Industrial Arts. All Lisu make tools from bamboo and wood (baskets, barrels for making liquor, pony saddles, winnow fans, threshing and sleeping mats). Part-time blacksmiths work iron into knives, axes, hoes, dibble blades, sickles, opium blades, opium scrapers, and horseshoes. Parttime silversmiths make jewelry from coins obtained from lowlanders. Women spin and weave cotton and hemp cloth. Even in areas exposed to great outside influence and trade, the shoulder bag is still woven using a backstrap loom, and the distinctive Lisu "tails" worn behind by women and in front by men are still laboriously hand sewn by women.

Trade. Trade is primarily with Chinese merchants, in markets, village or lowland stores, or with peddlers and caravanners. In Myanmar and Thailand, opium is the major source of income, and in recent years has allowed Lisu to buy silver coins, salt, tea, foods, cooking utensils, clothes, watches, flashlights, kerosene for lanterns, and a wide variety of other consumer goods.
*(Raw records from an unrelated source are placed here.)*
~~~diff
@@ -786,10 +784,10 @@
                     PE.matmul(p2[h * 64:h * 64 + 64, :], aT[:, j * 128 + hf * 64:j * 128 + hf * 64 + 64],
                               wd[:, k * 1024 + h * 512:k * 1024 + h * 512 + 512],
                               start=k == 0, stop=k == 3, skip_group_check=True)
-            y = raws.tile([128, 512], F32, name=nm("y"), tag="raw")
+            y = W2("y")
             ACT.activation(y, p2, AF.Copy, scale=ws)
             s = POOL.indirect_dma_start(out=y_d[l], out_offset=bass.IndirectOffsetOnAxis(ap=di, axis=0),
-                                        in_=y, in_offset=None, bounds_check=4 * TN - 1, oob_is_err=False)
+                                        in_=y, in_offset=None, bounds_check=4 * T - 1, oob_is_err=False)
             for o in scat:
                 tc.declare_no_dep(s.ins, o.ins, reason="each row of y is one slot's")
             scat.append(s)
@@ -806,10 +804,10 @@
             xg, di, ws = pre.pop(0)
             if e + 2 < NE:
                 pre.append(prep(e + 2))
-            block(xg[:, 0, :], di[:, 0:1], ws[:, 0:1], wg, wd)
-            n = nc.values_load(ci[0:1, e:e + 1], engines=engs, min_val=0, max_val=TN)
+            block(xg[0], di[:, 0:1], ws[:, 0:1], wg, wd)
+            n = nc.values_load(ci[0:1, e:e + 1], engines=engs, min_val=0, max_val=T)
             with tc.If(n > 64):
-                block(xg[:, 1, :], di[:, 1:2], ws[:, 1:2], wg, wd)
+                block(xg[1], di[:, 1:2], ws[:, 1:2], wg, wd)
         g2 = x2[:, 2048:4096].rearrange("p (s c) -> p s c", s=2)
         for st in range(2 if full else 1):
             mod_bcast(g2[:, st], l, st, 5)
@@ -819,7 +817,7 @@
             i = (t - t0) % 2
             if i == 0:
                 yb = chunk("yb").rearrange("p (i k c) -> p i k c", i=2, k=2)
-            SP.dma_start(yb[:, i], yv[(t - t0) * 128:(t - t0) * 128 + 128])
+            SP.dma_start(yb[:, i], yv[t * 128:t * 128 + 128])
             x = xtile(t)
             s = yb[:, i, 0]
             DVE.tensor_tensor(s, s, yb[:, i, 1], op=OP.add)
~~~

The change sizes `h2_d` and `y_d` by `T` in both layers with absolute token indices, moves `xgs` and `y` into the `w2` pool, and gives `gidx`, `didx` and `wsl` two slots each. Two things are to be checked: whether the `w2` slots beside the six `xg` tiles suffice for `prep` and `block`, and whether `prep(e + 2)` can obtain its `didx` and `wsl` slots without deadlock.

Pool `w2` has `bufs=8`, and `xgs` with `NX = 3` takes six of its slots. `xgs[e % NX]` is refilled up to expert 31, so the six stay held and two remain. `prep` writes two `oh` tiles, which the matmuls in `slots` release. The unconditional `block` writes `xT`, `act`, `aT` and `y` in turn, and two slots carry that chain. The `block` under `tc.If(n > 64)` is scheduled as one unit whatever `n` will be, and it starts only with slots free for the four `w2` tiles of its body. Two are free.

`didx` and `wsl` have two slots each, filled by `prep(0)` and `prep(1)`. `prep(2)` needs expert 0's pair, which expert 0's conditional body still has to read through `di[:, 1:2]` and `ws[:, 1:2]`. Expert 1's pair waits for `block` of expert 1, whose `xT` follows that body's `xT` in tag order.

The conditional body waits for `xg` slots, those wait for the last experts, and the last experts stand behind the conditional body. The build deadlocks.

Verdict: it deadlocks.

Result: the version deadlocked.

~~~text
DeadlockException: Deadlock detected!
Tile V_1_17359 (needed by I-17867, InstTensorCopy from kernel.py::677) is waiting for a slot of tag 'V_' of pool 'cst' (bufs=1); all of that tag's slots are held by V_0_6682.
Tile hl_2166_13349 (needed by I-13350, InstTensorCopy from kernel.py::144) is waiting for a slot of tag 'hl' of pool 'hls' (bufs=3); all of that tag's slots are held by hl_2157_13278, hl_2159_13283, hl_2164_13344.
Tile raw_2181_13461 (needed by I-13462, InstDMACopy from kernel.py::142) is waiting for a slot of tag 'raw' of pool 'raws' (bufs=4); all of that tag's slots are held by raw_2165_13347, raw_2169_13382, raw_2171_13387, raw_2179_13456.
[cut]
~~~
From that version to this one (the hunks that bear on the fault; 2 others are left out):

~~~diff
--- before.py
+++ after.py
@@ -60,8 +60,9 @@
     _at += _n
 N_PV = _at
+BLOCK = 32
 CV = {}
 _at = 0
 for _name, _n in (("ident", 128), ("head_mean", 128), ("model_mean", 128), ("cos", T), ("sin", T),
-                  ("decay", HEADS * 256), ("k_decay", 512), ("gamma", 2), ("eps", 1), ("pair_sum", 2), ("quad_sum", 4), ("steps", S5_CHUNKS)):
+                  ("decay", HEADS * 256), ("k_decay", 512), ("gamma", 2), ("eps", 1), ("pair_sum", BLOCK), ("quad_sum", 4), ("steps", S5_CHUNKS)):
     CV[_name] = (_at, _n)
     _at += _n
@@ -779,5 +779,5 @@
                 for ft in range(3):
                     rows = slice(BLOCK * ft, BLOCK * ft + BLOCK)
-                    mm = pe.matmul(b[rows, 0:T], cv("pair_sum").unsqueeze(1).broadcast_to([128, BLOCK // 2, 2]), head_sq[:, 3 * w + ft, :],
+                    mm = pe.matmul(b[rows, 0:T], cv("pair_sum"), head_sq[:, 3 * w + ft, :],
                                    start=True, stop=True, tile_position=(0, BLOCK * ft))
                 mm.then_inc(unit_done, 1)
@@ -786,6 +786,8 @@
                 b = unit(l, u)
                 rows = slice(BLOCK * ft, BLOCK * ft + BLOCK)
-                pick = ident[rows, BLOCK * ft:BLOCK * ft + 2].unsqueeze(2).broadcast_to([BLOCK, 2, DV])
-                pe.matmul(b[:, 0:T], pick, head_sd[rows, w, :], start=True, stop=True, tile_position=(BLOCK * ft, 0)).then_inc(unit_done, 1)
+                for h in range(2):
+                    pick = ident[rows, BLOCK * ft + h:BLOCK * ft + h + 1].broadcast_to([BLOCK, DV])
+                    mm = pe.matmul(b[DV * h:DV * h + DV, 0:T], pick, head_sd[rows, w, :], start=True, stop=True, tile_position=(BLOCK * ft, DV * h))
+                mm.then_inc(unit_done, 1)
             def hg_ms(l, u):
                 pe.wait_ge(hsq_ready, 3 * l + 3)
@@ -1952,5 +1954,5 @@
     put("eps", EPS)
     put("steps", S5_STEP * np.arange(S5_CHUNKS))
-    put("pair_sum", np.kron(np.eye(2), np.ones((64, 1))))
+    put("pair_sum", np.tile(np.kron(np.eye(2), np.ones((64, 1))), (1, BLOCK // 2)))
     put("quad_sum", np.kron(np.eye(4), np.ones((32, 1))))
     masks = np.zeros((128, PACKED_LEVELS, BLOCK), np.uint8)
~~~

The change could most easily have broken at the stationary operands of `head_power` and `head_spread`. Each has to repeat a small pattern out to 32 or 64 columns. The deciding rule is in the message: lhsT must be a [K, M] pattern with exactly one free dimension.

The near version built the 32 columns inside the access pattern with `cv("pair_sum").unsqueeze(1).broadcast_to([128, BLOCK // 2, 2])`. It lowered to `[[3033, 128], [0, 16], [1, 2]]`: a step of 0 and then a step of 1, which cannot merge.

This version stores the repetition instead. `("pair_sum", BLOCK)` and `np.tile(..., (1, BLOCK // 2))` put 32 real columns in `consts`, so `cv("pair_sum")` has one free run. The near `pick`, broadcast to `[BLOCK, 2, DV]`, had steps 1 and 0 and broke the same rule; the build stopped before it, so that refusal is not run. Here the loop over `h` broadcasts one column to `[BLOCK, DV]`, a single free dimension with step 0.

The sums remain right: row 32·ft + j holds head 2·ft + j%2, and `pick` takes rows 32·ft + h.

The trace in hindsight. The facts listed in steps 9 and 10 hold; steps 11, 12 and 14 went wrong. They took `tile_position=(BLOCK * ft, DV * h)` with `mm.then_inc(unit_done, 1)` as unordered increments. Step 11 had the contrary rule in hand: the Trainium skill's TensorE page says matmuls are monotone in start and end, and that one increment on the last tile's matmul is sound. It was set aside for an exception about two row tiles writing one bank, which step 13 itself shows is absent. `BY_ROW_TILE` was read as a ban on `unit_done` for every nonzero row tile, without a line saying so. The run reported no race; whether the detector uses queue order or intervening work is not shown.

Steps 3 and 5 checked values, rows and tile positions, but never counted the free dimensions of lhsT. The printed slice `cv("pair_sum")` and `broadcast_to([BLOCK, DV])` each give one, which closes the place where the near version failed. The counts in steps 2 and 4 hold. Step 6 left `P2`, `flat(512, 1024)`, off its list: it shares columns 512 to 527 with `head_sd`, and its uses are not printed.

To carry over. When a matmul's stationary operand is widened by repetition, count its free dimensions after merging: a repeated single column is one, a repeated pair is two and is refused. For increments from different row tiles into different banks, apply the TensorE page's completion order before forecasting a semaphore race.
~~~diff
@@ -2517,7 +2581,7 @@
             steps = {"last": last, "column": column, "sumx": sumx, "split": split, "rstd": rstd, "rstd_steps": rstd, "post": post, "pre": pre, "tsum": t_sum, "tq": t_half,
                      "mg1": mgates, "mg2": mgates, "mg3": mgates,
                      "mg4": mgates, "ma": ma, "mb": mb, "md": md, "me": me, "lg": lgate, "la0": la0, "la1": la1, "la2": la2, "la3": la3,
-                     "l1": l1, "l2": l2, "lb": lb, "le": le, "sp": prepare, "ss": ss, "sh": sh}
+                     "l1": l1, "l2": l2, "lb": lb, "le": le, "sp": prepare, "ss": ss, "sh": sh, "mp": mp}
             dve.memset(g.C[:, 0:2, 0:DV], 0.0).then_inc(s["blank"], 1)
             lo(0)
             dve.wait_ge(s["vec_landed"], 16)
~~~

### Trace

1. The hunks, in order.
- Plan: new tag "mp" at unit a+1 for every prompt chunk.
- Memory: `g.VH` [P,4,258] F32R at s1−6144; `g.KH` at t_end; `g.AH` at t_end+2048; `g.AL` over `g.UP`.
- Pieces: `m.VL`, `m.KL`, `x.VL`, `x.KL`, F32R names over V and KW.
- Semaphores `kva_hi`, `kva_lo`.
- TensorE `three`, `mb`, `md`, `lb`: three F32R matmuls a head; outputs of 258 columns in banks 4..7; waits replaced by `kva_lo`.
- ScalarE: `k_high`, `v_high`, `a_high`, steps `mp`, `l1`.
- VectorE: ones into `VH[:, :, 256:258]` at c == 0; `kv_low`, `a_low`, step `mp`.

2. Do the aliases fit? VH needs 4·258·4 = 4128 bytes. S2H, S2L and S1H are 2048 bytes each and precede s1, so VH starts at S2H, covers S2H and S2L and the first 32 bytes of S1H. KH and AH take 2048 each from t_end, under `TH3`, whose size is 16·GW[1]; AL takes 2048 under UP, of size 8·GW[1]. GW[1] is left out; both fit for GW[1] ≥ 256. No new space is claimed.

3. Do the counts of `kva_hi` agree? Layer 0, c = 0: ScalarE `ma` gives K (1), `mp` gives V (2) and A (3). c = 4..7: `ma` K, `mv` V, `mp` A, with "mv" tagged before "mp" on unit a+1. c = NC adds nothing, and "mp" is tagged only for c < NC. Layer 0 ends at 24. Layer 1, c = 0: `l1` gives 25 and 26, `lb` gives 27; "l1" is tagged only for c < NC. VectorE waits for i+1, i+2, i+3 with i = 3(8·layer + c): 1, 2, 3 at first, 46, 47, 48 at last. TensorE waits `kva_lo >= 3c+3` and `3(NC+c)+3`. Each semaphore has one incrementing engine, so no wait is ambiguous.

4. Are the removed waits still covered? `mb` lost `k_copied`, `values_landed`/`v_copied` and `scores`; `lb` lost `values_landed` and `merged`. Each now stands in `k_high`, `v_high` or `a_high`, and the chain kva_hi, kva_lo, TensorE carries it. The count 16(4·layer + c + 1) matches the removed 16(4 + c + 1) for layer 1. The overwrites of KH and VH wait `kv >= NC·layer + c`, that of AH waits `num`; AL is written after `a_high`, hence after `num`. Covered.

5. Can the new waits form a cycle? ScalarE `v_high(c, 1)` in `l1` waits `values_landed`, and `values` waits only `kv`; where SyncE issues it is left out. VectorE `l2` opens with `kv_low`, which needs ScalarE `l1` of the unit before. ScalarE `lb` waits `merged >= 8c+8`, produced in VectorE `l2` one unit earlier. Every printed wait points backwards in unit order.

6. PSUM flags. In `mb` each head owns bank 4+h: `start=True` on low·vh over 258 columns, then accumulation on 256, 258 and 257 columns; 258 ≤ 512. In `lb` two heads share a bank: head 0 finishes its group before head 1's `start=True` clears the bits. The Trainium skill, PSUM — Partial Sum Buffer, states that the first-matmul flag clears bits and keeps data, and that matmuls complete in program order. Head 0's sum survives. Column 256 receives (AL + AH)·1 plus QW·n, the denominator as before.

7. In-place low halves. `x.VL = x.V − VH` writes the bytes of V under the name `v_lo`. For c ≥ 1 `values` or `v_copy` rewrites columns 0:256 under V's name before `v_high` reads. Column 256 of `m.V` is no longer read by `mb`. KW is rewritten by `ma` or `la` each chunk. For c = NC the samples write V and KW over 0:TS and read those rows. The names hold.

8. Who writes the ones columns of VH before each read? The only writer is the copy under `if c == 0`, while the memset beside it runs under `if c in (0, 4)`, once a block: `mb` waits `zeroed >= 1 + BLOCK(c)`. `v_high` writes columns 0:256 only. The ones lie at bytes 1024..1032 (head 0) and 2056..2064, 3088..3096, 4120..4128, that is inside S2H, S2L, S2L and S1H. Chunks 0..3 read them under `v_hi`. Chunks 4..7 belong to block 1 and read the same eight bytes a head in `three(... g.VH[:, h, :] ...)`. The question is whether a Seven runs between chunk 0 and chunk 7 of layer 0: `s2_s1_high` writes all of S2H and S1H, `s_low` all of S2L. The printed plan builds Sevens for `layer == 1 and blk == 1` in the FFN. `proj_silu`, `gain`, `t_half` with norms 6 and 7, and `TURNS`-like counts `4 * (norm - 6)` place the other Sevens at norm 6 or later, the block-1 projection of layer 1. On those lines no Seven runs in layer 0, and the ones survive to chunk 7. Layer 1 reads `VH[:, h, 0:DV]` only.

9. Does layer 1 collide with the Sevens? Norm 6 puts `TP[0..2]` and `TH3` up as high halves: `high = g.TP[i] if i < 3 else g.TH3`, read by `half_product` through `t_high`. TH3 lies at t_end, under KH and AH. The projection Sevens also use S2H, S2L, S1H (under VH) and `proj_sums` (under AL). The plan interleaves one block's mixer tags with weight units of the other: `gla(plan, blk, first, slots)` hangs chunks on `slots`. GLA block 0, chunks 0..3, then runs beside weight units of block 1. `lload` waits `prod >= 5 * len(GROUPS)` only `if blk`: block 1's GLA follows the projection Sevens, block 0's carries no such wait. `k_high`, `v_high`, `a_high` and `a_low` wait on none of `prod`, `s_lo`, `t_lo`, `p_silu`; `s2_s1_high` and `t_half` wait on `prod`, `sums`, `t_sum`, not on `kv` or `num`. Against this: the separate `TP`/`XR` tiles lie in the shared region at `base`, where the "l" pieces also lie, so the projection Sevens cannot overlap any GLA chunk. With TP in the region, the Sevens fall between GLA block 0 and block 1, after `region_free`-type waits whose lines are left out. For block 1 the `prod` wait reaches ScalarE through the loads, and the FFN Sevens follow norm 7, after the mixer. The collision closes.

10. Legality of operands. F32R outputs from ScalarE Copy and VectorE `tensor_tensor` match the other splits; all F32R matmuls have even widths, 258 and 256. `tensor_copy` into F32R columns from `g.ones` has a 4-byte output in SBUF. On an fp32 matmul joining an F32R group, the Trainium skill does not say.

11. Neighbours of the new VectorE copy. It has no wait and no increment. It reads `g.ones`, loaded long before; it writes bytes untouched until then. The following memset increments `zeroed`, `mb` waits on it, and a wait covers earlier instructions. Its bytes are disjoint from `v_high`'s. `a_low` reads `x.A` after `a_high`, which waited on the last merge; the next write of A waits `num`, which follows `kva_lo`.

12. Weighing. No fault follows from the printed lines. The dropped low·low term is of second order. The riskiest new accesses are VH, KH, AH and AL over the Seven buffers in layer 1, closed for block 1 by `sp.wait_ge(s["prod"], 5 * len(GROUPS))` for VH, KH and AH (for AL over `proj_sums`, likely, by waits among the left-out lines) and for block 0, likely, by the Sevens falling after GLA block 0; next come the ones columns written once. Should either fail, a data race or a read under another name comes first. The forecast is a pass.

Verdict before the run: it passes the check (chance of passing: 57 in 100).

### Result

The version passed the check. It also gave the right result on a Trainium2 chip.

Trade with other Lisu or other highland ethnic groups is minimal.

Division of Labor. Every Lisu is first and foremost an agriculturalist; what little division of labor exists is the result of differences in sex, age, or special abilities. Women make clothes and share agricultural labor (except heavy clearing of forest), food preparation, and child care. Children help care for younger siblings, feed livestock, gather firewood and pine chips (for torches), wash clothes, tend fires, wash dishes, and sweep the house.

Land Tenure. Individual households have access to land based on usufruct rights. Contact with lowlanders has caused some Lisu to register land; in Thailand, land is occasionally sold. There is no recognized village territory, the fields of several villages sometimes being interspersed. Lisu in China went through the commune phase, but today most land there is once again worked by independent households.